United Nations Assistance Mission for Rwanda
- Abbreviation: UNAMIR
- Formation: 5 October 1993
- Type: Peacekeeping mission
- Legal status: Completed
- Head of Mission: Jacques-Roger Booh-Booh (October 1993 – July 1994) Shahryar Khan (July 1994 – March 1996)
- Force Commander: Roméo Dallaire (October 1993 – September 1994) Guy Tousignant (September 1994 – December 1994) Shiva Kumar (December 1994 – March 1996)
- Parent organization: United Nations Security Council

= United Nations Assistance Mission for Rwanda =

1993 peacekeeping mission

The United Nations Assistance Mission for Rwanda (UNAMIR) was established by United Nations Security Council Resolution 872 on 5 October 1993. It was intended to assist in the implementation of the Arusha Accords, signed on 4 August 1993, which was meant to end the Rwandan Civil War. The mission lasted from October 1993 to March 1996. Its activities were meant to aid the peace process between the Hutu-dominated Rwandese government and the Tutsi-dominated rebel Rwandan Patriotic Front (RPF). The UNAMIR has received much attention for its role in failing, due to the limitations of its rules of engagement, to prevent the Rwandan genocide and outbreak of fighting. Its mandate extended past the RPF overthrow of the government and into the Great Lakes refugee crisis. The mission is thus regarded as a major failure.

== Background ==
In October 1990 the Rwandan Civil War began when the Rwandan Patriotic Front rebel group invaded across Uganda's southern border into northern Rwanda. The RPF was composed of over 4,000 soldiers, mostly the children of Tutsi refugees who had fled anti-Tutsi purges in Rwanda between 1959 and 1963. It portrayed itself as a democratic, multi-ethnic movement and demanded an end to ethnic discrimination, to economic looting of the country by government elites and a stop to the security situation that continued to generate refugees. It was supported by the Ugandan government of Yoweri Museveni, who had come to power in the Ugandan Bush War with significant support from the Rwandan refugees in the country. However, the Rwandan Armed Forces (FAR) was saved by reinforcements from France and Zaire, who backed the government of Rwandan President Juvénal Habyarimana, who had been in power since 1973.

The French intervention of two parachute companies, explained as an attempt to protect its own nationals, actually blocked the RPF advance on the capital Kigali. In contrast, the government of Belgium, the former colonial power, cut all support to the Habyarimana regime, which viewed the action as abandonment. Thwarted by the French, the RPF suffered a humiliating retreat back into the Virunga Mountains along the border. After the demoralising death of Major-General Fred Rwigyema, the collapse of the RPF was prevented through the leadership of Paul Kagame.

The RPF thus managed to retain control of a sliver of land in the north, from which it continued to launch raids.
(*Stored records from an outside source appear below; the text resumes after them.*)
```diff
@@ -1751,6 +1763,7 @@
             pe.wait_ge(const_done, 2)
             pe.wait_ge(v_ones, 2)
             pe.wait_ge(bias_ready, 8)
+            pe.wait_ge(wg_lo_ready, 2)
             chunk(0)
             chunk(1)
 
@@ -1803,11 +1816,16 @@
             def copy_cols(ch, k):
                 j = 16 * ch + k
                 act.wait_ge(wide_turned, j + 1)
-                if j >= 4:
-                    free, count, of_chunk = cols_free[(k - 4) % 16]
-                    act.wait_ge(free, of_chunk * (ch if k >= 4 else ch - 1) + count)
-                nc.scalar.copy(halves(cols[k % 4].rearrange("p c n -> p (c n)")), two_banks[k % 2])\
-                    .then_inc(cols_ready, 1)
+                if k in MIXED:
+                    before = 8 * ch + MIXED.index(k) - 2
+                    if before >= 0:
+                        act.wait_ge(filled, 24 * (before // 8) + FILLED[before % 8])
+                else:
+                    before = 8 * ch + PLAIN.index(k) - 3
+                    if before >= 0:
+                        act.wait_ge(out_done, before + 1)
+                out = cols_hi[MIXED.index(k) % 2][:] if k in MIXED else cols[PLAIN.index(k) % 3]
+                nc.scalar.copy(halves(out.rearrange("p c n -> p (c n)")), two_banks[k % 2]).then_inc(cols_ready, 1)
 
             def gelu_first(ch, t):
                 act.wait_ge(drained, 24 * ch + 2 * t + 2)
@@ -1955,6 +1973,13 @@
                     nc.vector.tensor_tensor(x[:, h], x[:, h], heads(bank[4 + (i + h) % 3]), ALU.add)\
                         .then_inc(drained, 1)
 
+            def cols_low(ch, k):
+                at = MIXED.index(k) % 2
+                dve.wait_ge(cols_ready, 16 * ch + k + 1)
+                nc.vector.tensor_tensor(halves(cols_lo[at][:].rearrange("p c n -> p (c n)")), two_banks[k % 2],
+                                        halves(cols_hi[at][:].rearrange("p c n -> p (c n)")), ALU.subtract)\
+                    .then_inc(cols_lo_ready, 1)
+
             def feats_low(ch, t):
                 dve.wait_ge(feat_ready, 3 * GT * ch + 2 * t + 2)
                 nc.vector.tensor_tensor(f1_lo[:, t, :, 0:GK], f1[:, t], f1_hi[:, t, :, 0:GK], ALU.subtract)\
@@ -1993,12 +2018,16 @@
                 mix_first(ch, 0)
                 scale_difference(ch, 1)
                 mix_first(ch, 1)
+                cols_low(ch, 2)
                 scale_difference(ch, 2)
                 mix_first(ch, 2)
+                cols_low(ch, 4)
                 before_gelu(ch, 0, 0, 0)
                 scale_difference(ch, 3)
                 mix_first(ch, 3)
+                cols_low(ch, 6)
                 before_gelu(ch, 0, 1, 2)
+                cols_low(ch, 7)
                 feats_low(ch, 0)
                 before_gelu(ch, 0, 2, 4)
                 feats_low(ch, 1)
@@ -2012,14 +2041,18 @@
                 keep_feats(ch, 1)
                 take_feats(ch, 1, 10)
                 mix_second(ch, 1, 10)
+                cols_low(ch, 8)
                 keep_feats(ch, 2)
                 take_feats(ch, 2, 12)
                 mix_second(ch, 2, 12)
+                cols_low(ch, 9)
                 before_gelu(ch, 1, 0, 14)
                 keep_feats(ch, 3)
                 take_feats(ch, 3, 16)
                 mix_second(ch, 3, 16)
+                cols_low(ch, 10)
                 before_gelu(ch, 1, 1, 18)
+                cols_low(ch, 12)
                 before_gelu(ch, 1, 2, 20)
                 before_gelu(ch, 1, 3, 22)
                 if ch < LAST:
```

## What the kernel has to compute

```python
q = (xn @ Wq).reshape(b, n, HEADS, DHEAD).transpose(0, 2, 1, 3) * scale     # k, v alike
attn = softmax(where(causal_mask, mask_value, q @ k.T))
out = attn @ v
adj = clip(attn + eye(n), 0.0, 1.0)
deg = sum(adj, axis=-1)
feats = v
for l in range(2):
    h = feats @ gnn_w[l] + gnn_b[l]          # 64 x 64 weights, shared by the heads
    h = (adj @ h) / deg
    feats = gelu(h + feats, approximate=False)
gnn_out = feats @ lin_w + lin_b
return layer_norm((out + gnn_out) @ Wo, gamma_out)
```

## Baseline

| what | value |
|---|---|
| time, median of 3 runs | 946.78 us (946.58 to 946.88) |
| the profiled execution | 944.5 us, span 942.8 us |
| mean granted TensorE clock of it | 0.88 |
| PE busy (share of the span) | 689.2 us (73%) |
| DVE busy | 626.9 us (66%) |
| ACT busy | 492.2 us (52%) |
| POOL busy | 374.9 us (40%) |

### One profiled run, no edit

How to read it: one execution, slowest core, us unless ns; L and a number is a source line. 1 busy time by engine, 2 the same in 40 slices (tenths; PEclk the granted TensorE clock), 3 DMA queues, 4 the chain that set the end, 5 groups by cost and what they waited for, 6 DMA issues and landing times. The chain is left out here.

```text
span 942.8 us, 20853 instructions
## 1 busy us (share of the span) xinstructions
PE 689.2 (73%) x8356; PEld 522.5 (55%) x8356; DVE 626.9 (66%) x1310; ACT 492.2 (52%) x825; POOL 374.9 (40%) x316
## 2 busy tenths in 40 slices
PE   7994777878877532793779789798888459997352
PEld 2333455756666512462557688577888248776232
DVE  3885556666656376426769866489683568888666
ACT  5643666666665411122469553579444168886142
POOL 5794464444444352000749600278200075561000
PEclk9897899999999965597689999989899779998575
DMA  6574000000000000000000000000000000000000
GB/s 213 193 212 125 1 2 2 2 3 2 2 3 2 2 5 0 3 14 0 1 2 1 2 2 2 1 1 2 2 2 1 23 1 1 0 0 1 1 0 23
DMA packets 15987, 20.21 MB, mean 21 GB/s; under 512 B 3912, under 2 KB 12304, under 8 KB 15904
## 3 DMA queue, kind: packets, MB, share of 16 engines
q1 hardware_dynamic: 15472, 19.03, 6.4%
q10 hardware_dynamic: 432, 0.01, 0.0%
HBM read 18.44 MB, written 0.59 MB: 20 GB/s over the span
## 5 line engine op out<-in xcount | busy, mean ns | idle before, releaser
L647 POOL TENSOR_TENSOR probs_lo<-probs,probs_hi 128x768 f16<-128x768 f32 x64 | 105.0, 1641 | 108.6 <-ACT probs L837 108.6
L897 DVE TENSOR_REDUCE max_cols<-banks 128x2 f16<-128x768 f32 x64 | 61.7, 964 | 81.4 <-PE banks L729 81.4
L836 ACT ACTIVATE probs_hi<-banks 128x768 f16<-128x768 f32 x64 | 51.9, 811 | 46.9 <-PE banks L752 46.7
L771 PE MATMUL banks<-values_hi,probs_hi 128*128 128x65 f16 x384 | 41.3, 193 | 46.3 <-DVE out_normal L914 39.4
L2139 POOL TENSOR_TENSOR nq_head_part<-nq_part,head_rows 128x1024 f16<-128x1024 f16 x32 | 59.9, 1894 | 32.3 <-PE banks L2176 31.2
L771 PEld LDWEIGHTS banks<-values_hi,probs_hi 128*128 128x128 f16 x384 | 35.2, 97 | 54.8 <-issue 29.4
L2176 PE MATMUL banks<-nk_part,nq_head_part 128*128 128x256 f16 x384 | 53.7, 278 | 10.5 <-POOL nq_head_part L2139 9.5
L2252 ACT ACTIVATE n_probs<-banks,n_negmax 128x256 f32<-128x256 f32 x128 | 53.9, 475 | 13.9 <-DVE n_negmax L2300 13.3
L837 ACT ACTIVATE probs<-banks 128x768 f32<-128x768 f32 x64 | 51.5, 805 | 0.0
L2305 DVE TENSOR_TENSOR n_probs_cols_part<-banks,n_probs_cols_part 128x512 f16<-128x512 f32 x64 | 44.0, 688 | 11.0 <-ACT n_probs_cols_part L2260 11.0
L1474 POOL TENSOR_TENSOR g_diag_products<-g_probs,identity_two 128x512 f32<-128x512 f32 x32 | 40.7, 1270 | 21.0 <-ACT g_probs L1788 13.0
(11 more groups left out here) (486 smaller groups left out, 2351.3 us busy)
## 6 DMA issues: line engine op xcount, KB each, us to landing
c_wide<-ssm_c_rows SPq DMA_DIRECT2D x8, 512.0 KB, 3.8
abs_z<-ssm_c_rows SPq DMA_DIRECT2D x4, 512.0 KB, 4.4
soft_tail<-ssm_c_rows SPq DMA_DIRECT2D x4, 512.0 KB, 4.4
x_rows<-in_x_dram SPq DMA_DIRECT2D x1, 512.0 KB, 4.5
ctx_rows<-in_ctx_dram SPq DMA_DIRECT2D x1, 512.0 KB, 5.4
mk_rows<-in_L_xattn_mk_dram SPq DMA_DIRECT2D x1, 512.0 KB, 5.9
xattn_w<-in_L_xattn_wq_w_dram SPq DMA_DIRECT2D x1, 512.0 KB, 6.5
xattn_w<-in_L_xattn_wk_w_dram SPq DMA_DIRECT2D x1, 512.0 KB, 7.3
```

Comparing the RPF and FAR as he saw them in 1993, Canadian Lieutenant-General Roméo Dallaire noted that the rebels "had won all recent contests because of their superior leadership, training, experience, frugality, mobility, discipline and morale."

However, the RPF invasion, which displaced approximately 600,000 people into crowded internally displaced person camps, also radicalised the Hutu populace. The Tutsi civilians in Rwanda, roughly 14% of the population, were labelled ibyitso ("accomplices") or inyenzi ("cockroaches"), who were accused of secretly aiding the RPF invaders. Anti-Tutsi propaganda was spread through the publication Kangura, a forerunner to the Radio Télévision Libre des Mille Collines, which was created immediately after the invasion. The first plans for mass murder of Tutsi were also developed toward the end of 1990, mostly in a series of secret meetings in Gisenyi prefecture of the Akazu, a network of associates based around Agathe Habyarimana, the First Lady.

A number of ceasefire agreements were signed by the RPF and government, including one signed on 22 July 1992 in Arusha, Tanzania that resulted in the Organization of African Unity (OAU) establishing a 50-member Neutral Military Observer Group (NMOG I) led by Nigerian General Ekundayo Opaleye.
The negotiations for a peace settlement continued in Arusha, interrupted by a massive RPF offensive in early February 1993. Rwanda continued to allege Ugandan support for the RPF, which both the RPF and Uganda duly denied, but resulting in both countries sending letters to President of the United Nations Security Council (UNSC) requesting that military observers be deployed along the border to verify that military supplies were not crossing.

This resulted in the United Nations Observer Mission Uganda–Rwanda (UNOMUR) being approved by the UNSC on 22 June 1993 to deploy along the Ugandan side of the border. Seven days later, UN Secretary-General Boutros Boutros-Ghali announced that Brigadier-General Dallaire was to be appointed the Chief Military Observer for UNOMUR, which reached its authorised strength of 81 observers by September. NMOG I was deployed inside Rwanda.

In the meantime, talks in Arusha had reconvened on 16 March 1993, resulting in the signing of the Arusha Accords, a comprehensive agreement to create a power-sharing government, on the fourth of August. Both the RPF and Rwandan government requested UN assistance in implementing the agreement. In early August, NMOG I was replaced by NMOG II, consisting of about 130 members, in preparation for a UN-led peacekeeping force.

== Establishment ==

===Mandate===
UNAMIR mandate was:

(a) To contribute to the security of the city of Kigali inter alia with in a weapons-secure area established by the parties in and around the city;
(b) To monitor observance of the cease-fire agreement, which calls for the establishment of cantonment and assembly zones and the demarcation of the new demilitarised zone and other demilitarisation procedures;
(c) To monitor the security situation during the final period of the transitional government’s mandate, leading up to the elections;
(d) To assist with mine clearance, primarily through training programmes;
(e) To investigate at the request of the parties or on its own initiative instances of alleged non-compliance with the provisions of the Arusha Peace Agreement relating to the integration of the armed forces, and pursue any such instances with the parties responsible and report thereon as appropriate to the Secretary-General;
(f) To monitor the process of repatriation of Rwandese refugees and resettlement of displaced persons to verify that it is carried out in a safe and orderly manner;
(g) To assist in the coordination of humanitarian assistance activities in conjunction with relief operations;
(h) To investigate and report on incidents regarding the activities of the gendarmerie and police.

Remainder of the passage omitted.